WHAT YOU WILL DO: Until the line containing "## What was changed" has been reproduced, keep reproducing each line of the material below exactly, starting with the first.

DATA EXTRACT:
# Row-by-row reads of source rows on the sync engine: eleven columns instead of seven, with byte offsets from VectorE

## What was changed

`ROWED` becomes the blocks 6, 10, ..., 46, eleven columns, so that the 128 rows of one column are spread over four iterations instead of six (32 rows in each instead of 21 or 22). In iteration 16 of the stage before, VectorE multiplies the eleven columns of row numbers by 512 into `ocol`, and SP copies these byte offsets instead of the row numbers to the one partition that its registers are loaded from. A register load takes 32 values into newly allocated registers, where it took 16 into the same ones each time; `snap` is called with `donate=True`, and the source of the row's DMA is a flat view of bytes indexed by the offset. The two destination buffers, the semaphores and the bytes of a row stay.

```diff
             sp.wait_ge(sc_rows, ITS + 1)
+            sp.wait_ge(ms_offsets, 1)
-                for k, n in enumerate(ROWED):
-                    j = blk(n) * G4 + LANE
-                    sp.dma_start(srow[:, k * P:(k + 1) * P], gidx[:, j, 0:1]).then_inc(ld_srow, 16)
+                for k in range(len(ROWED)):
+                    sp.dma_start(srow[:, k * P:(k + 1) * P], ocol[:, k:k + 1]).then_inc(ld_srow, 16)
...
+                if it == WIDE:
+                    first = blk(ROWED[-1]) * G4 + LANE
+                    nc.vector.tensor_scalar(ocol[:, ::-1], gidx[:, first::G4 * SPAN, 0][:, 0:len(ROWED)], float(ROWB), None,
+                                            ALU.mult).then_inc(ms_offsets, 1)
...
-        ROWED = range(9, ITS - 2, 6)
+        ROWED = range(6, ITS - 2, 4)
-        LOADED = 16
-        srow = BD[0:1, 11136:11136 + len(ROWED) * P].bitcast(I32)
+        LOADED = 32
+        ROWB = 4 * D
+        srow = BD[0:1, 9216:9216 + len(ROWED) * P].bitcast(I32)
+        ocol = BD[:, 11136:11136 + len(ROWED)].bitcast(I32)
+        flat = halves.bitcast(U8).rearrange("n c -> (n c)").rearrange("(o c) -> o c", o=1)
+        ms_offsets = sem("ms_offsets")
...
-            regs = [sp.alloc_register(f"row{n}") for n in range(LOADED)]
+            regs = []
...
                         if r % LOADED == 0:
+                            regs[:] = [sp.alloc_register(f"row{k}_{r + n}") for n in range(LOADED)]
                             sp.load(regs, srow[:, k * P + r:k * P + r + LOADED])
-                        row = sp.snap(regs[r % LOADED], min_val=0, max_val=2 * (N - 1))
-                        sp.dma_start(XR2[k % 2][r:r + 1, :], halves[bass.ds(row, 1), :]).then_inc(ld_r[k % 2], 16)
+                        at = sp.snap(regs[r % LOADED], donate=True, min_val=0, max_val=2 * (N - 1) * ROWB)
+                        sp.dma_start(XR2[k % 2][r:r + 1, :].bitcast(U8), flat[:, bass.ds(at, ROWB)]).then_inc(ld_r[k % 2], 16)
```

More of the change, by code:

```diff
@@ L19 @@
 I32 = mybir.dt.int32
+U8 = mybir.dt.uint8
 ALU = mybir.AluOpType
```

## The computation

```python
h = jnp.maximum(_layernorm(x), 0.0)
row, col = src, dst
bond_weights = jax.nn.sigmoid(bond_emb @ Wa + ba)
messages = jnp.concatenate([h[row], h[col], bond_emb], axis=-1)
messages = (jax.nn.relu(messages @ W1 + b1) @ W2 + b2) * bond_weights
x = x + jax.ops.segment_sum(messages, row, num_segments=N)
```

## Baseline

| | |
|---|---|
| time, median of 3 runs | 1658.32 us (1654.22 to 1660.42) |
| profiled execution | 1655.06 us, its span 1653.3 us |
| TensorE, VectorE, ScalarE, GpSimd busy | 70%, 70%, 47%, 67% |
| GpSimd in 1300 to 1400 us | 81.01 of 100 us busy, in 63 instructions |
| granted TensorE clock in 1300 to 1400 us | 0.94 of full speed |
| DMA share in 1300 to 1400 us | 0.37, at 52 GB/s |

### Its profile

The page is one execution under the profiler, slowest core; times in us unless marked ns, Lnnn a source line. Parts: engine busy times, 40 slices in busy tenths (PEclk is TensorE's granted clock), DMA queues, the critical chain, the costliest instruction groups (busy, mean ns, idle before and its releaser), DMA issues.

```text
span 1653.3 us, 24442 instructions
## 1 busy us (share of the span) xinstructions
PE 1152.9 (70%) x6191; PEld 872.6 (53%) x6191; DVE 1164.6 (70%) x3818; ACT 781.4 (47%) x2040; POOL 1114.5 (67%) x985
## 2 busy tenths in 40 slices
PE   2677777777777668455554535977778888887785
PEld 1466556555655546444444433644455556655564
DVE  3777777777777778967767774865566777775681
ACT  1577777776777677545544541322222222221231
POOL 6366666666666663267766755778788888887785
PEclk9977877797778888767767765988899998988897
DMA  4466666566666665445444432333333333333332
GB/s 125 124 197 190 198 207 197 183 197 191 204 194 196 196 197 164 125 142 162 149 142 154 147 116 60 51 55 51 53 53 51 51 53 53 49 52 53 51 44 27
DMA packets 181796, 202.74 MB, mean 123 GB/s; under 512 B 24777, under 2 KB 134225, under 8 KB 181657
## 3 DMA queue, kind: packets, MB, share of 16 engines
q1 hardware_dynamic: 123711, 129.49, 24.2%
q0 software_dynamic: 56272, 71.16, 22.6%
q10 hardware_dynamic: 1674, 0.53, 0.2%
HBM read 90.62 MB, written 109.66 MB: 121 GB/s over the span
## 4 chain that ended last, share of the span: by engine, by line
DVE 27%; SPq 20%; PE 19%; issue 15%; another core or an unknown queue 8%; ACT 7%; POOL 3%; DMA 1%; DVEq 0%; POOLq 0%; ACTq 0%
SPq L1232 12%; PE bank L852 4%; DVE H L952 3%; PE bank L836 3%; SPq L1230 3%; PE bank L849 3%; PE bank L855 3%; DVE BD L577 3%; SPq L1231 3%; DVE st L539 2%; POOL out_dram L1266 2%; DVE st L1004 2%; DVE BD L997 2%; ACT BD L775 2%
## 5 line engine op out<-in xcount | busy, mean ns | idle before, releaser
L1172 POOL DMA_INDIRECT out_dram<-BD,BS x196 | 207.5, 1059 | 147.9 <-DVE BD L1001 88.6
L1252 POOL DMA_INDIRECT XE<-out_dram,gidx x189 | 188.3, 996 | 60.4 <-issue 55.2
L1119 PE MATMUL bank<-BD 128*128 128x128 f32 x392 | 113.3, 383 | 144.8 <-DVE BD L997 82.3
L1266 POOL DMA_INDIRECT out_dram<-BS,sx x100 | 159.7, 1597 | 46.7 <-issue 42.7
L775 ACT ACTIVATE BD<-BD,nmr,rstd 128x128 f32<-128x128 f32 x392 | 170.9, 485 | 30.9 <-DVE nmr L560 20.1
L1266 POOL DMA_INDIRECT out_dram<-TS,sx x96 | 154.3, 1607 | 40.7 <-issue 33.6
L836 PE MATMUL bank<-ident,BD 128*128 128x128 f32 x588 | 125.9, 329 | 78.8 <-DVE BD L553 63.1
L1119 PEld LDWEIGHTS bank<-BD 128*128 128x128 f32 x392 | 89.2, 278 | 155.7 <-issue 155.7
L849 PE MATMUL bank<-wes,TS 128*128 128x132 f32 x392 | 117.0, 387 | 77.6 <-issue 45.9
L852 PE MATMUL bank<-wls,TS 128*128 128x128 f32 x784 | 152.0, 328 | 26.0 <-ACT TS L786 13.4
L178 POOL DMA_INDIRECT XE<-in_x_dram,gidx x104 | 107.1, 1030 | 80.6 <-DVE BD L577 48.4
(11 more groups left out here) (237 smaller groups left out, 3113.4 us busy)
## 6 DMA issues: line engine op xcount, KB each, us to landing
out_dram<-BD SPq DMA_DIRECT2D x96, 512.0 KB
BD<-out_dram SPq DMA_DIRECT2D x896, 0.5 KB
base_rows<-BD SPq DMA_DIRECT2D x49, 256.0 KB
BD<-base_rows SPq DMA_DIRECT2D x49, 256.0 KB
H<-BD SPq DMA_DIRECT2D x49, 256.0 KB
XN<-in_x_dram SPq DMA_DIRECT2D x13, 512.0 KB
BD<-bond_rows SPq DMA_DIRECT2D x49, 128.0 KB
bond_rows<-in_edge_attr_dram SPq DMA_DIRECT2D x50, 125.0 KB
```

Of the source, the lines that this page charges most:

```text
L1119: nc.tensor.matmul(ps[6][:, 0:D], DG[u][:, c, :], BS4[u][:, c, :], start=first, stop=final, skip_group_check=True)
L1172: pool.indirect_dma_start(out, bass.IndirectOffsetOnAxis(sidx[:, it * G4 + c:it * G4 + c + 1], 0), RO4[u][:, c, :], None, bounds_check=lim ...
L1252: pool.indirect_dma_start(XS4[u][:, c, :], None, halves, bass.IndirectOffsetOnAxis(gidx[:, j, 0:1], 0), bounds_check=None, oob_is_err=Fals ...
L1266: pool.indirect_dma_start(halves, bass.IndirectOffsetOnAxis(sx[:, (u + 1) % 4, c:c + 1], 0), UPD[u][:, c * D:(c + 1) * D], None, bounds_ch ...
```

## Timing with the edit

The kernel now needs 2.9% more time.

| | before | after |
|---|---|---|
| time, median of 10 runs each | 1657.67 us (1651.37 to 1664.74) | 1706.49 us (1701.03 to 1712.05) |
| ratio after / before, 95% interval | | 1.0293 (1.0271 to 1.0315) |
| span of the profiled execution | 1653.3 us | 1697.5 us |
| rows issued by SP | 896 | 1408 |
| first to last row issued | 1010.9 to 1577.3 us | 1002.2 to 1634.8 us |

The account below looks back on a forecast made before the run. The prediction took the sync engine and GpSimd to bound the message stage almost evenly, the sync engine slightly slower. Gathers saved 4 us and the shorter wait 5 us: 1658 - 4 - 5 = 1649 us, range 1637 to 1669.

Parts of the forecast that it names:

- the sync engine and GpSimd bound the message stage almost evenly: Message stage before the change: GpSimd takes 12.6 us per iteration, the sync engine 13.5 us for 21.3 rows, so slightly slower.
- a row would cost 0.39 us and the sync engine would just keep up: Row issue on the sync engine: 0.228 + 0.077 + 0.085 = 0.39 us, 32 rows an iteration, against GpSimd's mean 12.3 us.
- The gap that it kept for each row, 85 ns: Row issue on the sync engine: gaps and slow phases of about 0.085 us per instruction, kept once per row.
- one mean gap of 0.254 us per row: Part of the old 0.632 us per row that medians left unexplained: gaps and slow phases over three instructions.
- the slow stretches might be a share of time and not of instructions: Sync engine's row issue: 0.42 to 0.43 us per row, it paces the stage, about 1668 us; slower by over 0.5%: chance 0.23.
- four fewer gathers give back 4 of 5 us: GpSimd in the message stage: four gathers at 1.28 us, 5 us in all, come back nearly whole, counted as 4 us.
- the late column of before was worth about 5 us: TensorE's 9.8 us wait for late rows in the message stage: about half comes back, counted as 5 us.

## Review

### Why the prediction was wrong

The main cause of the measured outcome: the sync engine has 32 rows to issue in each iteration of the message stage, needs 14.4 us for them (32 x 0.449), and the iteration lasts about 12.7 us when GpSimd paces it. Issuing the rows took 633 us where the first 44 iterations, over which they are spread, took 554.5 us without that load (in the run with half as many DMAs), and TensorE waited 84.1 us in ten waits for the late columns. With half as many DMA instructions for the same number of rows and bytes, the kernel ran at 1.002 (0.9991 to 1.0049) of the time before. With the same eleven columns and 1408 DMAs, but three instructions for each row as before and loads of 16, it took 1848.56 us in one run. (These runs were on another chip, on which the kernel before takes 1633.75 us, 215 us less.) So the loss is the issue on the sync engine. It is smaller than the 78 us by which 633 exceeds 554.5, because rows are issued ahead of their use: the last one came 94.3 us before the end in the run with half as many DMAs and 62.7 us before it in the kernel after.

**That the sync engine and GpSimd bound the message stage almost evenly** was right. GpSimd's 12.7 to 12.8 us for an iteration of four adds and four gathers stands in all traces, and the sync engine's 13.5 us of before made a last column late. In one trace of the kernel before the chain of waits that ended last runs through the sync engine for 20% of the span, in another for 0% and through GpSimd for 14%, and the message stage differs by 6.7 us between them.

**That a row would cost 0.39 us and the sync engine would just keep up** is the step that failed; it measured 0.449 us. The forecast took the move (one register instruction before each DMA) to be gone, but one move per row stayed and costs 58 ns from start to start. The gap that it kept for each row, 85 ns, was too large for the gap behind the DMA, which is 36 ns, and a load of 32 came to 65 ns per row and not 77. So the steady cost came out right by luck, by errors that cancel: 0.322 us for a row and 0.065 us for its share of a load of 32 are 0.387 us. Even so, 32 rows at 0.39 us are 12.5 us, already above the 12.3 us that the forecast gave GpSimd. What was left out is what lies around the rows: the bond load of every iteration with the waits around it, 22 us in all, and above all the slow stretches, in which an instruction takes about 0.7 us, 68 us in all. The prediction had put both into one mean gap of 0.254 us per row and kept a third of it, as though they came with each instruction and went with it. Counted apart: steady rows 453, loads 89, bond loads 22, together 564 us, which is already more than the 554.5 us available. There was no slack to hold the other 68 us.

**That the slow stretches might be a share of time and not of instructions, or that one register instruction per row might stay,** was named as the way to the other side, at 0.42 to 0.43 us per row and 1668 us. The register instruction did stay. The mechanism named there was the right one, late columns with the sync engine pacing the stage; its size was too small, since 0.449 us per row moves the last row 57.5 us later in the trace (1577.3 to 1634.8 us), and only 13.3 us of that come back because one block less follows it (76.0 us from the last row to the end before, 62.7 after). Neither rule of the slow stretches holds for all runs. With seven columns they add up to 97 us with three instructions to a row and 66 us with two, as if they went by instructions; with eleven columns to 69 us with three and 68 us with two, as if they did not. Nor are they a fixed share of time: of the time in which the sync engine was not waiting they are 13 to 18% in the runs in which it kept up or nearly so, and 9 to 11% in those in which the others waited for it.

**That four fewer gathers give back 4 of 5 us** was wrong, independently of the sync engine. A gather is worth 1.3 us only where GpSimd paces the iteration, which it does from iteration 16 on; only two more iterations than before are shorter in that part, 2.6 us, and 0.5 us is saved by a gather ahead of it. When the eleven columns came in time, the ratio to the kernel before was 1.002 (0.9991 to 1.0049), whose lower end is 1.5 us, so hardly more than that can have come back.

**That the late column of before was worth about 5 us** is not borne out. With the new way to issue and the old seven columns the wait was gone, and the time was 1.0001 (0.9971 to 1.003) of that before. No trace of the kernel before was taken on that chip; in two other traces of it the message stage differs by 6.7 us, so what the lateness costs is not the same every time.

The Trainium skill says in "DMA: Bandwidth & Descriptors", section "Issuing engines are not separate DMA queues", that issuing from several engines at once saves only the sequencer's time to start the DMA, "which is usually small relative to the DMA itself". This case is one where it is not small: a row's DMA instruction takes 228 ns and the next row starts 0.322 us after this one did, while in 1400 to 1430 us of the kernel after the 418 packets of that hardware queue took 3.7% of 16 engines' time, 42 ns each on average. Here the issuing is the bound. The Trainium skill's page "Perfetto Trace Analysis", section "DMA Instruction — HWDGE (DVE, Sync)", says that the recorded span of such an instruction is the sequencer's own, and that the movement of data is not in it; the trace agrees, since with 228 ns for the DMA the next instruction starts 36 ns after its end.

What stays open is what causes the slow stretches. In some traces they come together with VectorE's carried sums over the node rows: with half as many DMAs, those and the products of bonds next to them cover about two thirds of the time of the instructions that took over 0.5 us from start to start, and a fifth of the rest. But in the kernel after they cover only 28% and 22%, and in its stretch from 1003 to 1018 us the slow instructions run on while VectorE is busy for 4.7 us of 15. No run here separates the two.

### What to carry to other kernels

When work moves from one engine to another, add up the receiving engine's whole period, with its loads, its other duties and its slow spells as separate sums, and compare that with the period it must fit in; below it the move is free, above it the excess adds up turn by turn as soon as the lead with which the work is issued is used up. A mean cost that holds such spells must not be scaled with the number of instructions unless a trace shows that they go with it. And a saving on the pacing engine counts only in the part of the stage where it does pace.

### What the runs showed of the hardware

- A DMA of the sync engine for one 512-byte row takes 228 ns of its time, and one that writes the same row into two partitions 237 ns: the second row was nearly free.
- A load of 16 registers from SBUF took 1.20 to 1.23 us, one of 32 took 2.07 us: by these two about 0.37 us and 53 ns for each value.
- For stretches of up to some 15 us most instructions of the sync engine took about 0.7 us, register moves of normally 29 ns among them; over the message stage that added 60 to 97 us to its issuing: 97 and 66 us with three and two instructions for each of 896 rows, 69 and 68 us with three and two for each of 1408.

OUTPUT OF THE TASK:
# Row-by-row reads of source rows on the sync engine: eleven columns instead of seven, with byte offsets from VectorE

## What was changed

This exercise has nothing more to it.